Rachel Ward has about as much life, never mind 'fatale' in her as my granny (who's been six feet under , near 40 years now). Jeff Bridges and James Woods should have been a solid pairing on paper, but maybe it's the whole environment, or the direction. Or both. It just splutters, instead of fizzling.
I'm sure there must be better 80s noir than this
domino harvey wrote: the January Man (Pat O'Connor 1989) A unique viewing experience in that this may be the world's first accidental film. Like, all these well known actors and actresses just tripped and fell into a movie that has no idea what it is, what it's about, or why all these roles exist and interact with each other. Ostensibly this is a comedy about the hunt for a serial killer (Golly, are you laughing yet?) scripted, if that's the right word, by John Patrick Shanley coming right off Moonstruck, starring Kevin Kline as a former detective who years ago was forcibly transferred to the fire department (Huh?) by his brother, Harvey Keitel, and the mayor, Rod Steiger, breaking up his romance with Keitel's wife Susan Sarandon (whose casting and character here are at the top of the question mark pile, since it's an especially useless role in a film filled with 'em) until his presence is required back at the department as for some reason he's the only one who can solve the serial killer's three-level deep pattern of murder. Kline is assisted in this by his painter friend Alan Rickman and the mayor's daughter, Mary Elizabeth Mastrantonio, and cursed by his reluctant police chief, Danny Aiello.

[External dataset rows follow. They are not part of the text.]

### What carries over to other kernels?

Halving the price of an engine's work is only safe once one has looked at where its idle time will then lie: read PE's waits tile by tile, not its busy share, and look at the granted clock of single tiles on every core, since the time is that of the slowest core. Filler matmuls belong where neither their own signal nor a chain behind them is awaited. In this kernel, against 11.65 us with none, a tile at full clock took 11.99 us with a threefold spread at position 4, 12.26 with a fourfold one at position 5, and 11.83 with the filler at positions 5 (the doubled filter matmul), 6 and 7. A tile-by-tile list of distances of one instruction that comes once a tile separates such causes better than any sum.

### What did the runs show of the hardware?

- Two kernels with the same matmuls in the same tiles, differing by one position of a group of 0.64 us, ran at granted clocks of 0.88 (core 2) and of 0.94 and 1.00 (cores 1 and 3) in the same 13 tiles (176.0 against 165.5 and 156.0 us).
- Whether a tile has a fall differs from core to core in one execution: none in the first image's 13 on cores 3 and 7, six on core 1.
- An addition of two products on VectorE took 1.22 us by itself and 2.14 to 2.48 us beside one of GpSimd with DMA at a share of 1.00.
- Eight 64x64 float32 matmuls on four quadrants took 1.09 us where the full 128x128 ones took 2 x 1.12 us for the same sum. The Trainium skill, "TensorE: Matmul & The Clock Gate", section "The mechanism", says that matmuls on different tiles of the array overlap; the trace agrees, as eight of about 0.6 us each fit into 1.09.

As you can tell from just those couple of sentences, there are too many characters here, and even with such talent filling the slots, the whole affair is doomed. If any aspect of this mess sounds like it might be at least a fun mess, you're reading my words wrong. This thing is the worst kind of indulgent mess, one that never makes any sense from one moment to the next, and the labored super-arch tone and disconnect from moment to moment is impressive for all the wrong reasons. The January Man is however a great worst case scenario of what often happens immediately after someone wins an Oscar and they finally get to produce their otherwise unfilmable pet project.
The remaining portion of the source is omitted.